Basic Single Timepoint Search
Learn how to create basic single timepoint searches in Atlas.
In this example, we will look for patients presenting with stroke in the ER. Let's first start by simply querying 1000 random patients for a single timepoint.
Note: While there are many formats to accomplish the same result in SQL, we suggest following our format due to the nested structure of medical records.
Query 1000 Random Patients
-- This is the table name which we copy paste into Atlas Enterprise
CREATE OR REPLACE TABLE `gradient-pacs-siskin-172863.eris_test.emergent_stroke` AS (
WITH
timepoint_1 AS (
-- We only select ids
SELECT
Patient.patient_id,
Study.row_id,
Series.series_uid
FROM `gradient-pacs-siskin-172863.eris_test.patients_json` AS Patient,
UNNEST(studies) AS Study,
UNNEST(Study.series) AS Series
-- This is where we will later add our filters
-- WHERE ...
)
-- This is where we format our query to be compatible with Atlas Enterprise
-- The schema is patient_id, row_ids[], series_uids[]

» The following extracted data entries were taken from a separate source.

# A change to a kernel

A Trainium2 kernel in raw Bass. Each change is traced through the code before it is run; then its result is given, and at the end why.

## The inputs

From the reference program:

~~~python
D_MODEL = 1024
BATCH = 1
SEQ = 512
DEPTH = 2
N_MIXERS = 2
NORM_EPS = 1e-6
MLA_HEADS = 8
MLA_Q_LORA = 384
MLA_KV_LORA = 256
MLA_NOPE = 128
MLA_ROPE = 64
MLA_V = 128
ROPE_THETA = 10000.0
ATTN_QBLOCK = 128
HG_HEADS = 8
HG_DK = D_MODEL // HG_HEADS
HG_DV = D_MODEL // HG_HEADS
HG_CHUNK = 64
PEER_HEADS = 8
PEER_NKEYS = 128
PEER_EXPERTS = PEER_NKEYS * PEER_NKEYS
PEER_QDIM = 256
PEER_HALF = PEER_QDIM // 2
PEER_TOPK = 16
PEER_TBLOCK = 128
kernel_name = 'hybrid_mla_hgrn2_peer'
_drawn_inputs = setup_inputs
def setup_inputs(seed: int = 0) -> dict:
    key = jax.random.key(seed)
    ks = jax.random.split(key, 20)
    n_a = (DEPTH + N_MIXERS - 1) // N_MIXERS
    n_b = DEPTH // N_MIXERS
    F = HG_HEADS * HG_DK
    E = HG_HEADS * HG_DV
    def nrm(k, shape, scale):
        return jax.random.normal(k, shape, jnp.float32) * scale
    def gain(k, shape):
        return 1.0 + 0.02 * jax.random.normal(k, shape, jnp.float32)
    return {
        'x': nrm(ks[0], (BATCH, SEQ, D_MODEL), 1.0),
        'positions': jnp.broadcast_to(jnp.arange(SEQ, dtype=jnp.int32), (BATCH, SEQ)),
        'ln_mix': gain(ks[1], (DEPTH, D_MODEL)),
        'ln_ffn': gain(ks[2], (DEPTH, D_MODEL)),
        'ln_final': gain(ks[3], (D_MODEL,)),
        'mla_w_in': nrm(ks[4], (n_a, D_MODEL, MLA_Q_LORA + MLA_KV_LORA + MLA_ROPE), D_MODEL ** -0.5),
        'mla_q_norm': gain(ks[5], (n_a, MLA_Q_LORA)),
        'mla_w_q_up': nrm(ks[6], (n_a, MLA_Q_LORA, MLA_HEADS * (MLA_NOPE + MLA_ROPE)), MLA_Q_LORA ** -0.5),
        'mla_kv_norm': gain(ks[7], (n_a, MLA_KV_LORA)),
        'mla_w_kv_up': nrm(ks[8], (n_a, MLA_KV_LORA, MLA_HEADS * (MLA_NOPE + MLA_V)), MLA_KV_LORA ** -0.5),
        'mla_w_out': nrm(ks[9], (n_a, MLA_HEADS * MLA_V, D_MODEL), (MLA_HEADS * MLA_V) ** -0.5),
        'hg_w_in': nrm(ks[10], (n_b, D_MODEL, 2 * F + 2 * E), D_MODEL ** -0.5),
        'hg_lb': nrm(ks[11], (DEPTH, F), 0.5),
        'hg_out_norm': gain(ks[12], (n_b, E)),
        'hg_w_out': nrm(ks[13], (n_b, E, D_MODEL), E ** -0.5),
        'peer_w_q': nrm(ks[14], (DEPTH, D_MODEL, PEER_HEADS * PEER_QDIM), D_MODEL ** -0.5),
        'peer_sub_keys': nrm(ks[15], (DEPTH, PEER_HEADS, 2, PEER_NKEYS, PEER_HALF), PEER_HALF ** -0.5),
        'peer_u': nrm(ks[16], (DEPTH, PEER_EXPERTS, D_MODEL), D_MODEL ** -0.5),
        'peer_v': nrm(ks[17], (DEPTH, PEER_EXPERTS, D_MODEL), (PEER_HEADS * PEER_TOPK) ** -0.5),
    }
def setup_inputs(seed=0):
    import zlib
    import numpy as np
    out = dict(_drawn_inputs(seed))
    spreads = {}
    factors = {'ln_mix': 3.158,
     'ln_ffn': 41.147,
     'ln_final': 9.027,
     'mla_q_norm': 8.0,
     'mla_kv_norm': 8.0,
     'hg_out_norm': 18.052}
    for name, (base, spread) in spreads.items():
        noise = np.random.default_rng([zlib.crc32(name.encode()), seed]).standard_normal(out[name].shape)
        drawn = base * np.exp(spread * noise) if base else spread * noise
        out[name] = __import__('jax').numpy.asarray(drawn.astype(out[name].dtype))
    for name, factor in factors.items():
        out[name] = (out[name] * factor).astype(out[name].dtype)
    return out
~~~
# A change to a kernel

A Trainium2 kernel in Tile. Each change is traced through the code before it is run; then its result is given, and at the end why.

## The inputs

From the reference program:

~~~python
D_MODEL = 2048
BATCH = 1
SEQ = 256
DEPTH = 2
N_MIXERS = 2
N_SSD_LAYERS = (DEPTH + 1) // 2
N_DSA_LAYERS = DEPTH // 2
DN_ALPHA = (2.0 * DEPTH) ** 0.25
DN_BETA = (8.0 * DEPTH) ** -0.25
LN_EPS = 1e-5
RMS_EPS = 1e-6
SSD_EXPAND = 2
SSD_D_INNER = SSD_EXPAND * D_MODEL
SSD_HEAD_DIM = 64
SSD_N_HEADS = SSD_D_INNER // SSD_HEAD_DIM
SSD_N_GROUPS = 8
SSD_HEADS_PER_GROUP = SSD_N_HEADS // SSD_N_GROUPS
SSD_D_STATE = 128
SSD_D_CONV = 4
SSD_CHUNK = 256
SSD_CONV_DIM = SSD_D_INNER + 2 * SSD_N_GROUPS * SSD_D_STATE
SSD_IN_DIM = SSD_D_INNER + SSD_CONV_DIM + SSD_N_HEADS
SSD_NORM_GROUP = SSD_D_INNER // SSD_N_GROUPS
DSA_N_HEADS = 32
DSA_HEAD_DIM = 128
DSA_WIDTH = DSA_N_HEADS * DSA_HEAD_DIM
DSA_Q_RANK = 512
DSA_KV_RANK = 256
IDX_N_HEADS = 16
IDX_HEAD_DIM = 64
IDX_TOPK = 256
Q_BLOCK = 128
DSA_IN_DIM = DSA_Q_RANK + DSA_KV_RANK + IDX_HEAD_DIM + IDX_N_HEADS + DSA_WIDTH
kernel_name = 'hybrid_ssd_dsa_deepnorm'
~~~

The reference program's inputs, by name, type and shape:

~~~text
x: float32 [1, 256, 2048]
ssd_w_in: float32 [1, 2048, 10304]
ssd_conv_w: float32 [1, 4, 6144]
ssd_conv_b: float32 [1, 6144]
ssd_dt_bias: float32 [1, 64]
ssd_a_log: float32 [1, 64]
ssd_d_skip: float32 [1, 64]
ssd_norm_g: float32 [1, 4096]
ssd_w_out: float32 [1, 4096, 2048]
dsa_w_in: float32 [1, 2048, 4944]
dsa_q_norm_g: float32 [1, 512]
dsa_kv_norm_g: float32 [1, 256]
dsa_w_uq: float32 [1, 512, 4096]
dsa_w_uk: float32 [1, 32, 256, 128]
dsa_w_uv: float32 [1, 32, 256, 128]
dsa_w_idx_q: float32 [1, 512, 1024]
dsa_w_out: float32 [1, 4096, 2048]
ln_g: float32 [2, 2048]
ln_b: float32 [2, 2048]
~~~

-- Where patient_id, row_ids and series_uids are just STRING and STRING[] datatypes
-- Each row represents a patient and all the study/series ids selected for that patient
SELECT
patient_id,
ARRAY_AGG(row_id) as row_ids,
ARRAY_AGG(series_uid) as series_uids
FROM timepoint_1
GROUP BY patient_id
ORDER BY patient_id
LIMIT 1000
)
Filtering for Stroke or Hemorrhage and CT Modality
Next, let's filter only for where stroke or hemorrhage are present in the positive findings of the radiology note. We also want to only look at CT modality.
CREATE OR REPLACE TABLE `gradient-pacs-siskin-172863.eris_test.emergent_stroke` AS (
WITH
timepoint_1 AS (
SELECT
Patient.patient_id,
Study.row_id,
Series.series_uid
FROM `gradient-pacs-siskin-172863.eris_test.patients_json` AS Patient,
UNNEST(studies) AS Study,
UNNEST(Study.series) AS Series
-- This is where we will later add our filters
WHERE
(Study.positive_entities LIKE '%stroke%' OR Study.positive_entities LIKE '%hemorrhage%')
AND Series.modality = 'CT'
)
SELECT
patient_id,
ARRAY_AGG(row_id) as row_ids,
ARRAY_AGG(series_uid) as series_uids
FROM timepoint_1
GROUP BY patient_id
ORDER BY patient_id
)
Additional Filtering for Manufacturer and Slice Thickness
Perhaps we only want a certain manufacturer with a max slice thickness.
CREATE OR REPLACE TABLE `gradient-pacs-siskin-172863.eris_test.emergent_stroke` AS (
WITH
timepoint_1 AS (
SELECT
Patient.patient_id,
Study.row_id,
Series.series_uid
FROM `gradient-pacs-siskin-172863.eris_test.patients_json` AS Patient,
UNNEST(studies) AS Study,
UNNEST(Study.series) AS Series
-- This is where we will later add our filters
WHERE
(Study.positive_entities LIKE '%stroke%' OR Study.positive_entities LIKE '%hemorrhage%')
AND Series.modality = 'CT'
AND REGEXP_CONTAINS(Series.manufacturer, "(?i)GE|G.E.|OEC Medical Systems")
AND Series.slice_thickness <= 1.25
)
SELECT
patient_id,
ARRAY_AGG(row_id) as row_ids,
ARRAY_AGG(series_uid) as series_uids
FROM timepoint_1
GROUP BY patient_id
ORDER BY patient_id
)
Note: Only the series matching the criteria are highlighted in blue in the UI. You can configure "smart select" settings to change selection behavior.